The theory was beautiful (well in the abstract)…
Give troubled banks more credit and they will lend it out and the economy will stop its free-fall. Now, that sounds like utopia to me. Create credit and we will all be saved for unemployement, slowing production, decreased consumer spending, and rising interest rates.
HOLD ON… let’s put a toe back on the plane of reality…
Banks aren’t lending much more than before eventhough they are being handed gobs of cash. Why wouldn’t banks lend out free money?
What if…
- there aren’t any borrowers worthy of getting loans? — Let’s say during a recession! Oh right the economy slows WAY… DOWN.
- there are more troubled banks and unknowns on banks balance sheets.
- banks are holding the cash knowing full well that there is another storm on the horizon
I didn’t pull this out of thin air like the Fed does with money. An article in the NY Times starts with
The banks aren’t lending. And despite what you have heard, they probably won’t start just yet.
Sorry Paulson your plan isn’t working.
“Our purpose is to increase confidence in our banks and increase the confidence of our banks, so that they will deploy, not hoard, their capital,” Mr. Paulson said in a statement Monday. “And we expect them to do so, as increased confidence will lead to increased lending. This increased lending will benefit the U.S. economy and the American people.
Of course, with a $250 billion injection into America’s biggest banks — not all of which were troubled — Mr. Paulson has a political sales job to do. And no requirements to lend were attached to the money. (Some banks may use the money to buy others.)
But Mr.

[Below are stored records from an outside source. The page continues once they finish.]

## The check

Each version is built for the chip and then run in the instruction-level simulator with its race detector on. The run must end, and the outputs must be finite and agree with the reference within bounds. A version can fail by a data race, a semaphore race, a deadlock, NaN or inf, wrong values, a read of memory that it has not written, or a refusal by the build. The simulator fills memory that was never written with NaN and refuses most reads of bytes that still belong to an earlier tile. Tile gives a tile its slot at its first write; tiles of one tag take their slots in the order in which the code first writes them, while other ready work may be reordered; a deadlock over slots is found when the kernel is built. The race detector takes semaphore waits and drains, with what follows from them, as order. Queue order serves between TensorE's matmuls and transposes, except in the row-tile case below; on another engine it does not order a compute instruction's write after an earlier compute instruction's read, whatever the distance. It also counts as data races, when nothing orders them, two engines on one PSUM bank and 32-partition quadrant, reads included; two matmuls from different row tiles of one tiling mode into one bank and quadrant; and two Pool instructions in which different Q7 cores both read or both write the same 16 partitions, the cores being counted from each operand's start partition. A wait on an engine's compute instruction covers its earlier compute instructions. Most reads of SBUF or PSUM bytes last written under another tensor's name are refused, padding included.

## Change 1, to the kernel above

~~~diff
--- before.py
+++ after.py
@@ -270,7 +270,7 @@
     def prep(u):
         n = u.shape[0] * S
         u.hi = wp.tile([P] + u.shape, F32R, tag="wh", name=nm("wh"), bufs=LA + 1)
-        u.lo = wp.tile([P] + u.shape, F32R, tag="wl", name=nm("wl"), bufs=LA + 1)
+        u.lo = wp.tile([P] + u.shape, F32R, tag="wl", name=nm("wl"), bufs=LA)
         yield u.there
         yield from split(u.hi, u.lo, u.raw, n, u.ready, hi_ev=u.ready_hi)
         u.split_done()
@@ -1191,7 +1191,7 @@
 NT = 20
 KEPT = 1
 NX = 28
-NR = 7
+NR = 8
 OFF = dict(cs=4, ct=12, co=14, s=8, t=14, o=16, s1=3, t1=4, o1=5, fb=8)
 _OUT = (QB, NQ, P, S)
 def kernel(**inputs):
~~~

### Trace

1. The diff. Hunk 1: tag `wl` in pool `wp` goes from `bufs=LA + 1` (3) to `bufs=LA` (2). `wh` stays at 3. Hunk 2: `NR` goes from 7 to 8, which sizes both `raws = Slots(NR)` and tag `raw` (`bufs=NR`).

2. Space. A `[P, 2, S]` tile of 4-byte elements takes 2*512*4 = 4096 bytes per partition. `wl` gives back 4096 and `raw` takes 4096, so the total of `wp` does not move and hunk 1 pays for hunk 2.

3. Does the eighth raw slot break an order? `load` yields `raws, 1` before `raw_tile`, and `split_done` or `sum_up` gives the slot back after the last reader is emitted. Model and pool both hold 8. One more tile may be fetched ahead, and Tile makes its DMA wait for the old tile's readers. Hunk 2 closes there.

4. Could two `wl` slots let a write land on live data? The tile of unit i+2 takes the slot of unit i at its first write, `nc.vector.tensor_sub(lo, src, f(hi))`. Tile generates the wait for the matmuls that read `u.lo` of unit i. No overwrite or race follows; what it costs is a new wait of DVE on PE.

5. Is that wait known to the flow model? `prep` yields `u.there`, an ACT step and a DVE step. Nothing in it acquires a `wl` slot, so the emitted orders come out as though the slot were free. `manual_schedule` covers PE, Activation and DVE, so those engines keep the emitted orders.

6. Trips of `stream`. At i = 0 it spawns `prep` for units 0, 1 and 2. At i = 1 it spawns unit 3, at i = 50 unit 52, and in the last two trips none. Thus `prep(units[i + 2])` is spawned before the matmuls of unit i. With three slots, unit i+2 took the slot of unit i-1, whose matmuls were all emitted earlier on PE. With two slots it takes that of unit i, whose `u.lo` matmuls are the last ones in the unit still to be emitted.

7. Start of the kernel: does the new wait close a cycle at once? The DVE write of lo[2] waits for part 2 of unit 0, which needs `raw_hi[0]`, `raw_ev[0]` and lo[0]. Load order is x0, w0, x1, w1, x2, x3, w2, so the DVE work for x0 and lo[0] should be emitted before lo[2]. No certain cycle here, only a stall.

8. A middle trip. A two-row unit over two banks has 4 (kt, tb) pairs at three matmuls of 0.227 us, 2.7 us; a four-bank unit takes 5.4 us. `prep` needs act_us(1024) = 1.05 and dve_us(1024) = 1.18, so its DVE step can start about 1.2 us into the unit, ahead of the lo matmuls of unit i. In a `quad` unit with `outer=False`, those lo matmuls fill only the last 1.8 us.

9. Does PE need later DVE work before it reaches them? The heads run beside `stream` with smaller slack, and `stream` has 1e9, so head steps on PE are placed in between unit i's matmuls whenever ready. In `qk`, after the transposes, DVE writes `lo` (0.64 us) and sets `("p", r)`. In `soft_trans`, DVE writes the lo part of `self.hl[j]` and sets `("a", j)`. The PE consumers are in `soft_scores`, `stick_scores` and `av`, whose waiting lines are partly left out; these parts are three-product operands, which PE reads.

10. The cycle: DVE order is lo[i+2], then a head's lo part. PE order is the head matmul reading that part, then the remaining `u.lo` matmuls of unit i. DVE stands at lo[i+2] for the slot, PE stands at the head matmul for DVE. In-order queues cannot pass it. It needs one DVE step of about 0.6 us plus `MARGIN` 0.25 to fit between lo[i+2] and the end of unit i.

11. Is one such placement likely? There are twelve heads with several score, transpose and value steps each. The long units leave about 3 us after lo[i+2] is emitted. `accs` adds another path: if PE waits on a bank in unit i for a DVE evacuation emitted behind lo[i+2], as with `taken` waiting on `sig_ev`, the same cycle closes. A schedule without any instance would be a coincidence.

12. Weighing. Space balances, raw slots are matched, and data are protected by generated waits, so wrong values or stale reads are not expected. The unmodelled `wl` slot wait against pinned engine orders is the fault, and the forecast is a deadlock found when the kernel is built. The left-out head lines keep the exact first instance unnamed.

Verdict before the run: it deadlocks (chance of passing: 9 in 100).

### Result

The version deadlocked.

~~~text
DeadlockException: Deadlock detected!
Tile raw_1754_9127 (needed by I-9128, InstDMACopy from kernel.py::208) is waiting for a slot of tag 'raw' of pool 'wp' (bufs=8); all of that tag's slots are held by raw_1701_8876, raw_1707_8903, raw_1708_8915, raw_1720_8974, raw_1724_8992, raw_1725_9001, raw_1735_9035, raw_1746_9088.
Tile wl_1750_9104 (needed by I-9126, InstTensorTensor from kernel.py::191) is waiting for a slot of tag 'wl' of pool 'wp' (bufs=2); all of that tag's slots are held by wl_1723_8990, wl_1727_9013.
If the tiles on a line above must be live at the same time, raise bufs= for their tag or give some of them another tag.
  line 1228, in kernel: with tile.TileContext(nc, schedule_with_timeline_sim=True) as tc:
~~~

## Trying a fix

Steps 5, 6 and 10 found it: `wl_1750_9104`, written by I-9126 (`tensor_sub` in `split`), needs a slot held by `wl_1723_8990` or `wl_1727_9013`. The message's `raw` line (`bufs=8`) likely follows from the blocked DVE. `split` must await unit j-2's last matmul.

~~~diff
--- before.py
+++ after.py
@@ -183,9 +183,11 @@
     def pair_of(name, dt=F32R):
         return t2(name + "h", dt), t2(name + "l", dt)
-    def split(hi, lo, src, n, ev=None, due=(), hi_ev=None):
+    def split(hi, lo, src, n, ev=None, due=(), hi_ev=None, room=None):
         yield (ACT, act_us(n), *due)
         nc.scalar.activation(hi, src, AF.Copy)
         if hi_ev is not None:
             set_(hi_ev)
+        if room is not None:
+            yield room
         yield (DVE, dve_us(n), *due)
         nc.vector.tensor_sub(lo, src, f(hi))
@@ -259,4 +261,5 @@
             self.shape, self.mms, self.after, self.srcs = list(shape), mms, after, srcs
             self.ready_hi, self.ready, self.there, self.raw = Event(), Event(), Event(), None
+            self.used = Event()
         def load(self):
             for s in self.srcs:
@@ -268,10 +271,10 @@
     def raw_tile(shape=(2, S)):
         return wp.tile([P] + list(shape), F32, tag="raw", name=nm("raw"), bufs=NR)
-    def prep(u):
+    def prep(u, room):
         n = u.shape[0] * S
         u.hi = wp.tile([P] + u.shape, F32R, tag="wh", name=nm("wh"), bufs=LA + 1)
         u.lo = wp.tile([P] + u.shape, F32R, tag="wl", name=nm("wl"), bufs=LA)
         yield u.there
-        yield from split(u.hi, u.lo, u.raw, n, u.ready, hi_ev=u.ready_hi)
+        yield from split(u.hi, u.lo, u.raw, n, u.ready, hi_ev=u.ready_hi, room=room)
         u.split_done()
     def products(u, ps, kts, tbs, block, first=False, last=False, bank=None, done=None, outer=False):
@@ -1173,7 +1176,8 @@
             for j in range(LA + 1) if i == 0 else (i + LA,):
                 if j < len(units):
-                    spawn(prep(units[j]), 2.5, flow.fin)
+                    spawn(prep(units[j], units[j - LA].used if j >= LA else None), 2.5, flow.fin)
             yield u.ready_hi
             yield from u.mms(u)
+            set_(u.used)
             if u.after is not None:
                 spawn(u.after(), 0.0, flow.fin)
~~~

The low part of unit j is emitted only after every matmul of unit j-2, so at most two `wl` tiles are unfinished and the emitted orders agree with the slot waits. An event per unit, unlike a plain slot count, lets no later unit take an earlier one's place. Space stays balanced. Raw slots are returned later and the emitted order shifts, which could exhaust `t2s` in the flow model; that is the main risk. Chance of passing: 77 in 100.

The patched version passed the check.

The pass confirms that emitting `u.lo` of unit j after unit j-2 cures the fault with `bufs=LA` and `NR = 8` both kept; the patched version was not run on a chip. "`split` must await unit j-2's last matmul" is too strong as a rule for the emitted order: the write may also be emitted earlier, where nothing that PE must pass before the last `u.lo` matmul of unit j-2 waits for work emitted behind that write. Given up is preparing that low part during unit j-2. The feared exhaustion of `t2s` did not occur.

Paulson is making a big assumption about confidence, because until the real economy recovers — which could take more than a year — lending to Main Street is unlikely to return rapidly to normal levels.
“It doesn’t matter how much Hank Paulson gives us,” said an influential senior official at a big bank that received money from the government, “no one is going to lend a nickel until the economy turns.” The official added: “Who are we going to lend money to?” before repeating an old saw about banking: “Only people who don’t need it.”
Again banks don’t want to lend into a very uncertain future. They want confidence in the economy — there isn’t any and the opposite is occurring. People are spending less as they become more concerned about the safety of their jobs. Most Americans have no savings cushion to fall back on.
Roger Bootle and Jonathan Loynes of Capital Economics in London wrote a sobering note on Monday about the cash infusions into European banks that may apply here as well. “We expect rising loan defaults and further asset write-offs over the next couple of years to practically wipe out the governments’ capital injections, leaving banks back at square one,” they said. “Given that banks will need to increase their capital in order to expand their lending book, these measures on their own are unlikely to prevent bank lending from stagnating.”
Wait a minute… all that money being put into the system to restore confidence and spur lending may just vanish? So at the end of the day more banks fail, the economy continues to contract, available credit continues to contract, unemployment rises, and interest rates eventually rise. This isn’t what Paulson sold to us with his bailout plan. Were we duped?
Nah, the individuals responsible for the government’s actions are always in need of votes and making a horrible situation look not so bad or at least feasible to fix. At the end of the day our failed bailouts will have a disastrous effect. The consequences are a HUGE debt burden, a larger interest payment on that debt, the world losing confidence in the value of the dollar, and a prolonged recession probably followed by major inflation. I’ve been singing this song for a while and it will take time to play out, but as you can see this is a VERY rocky road.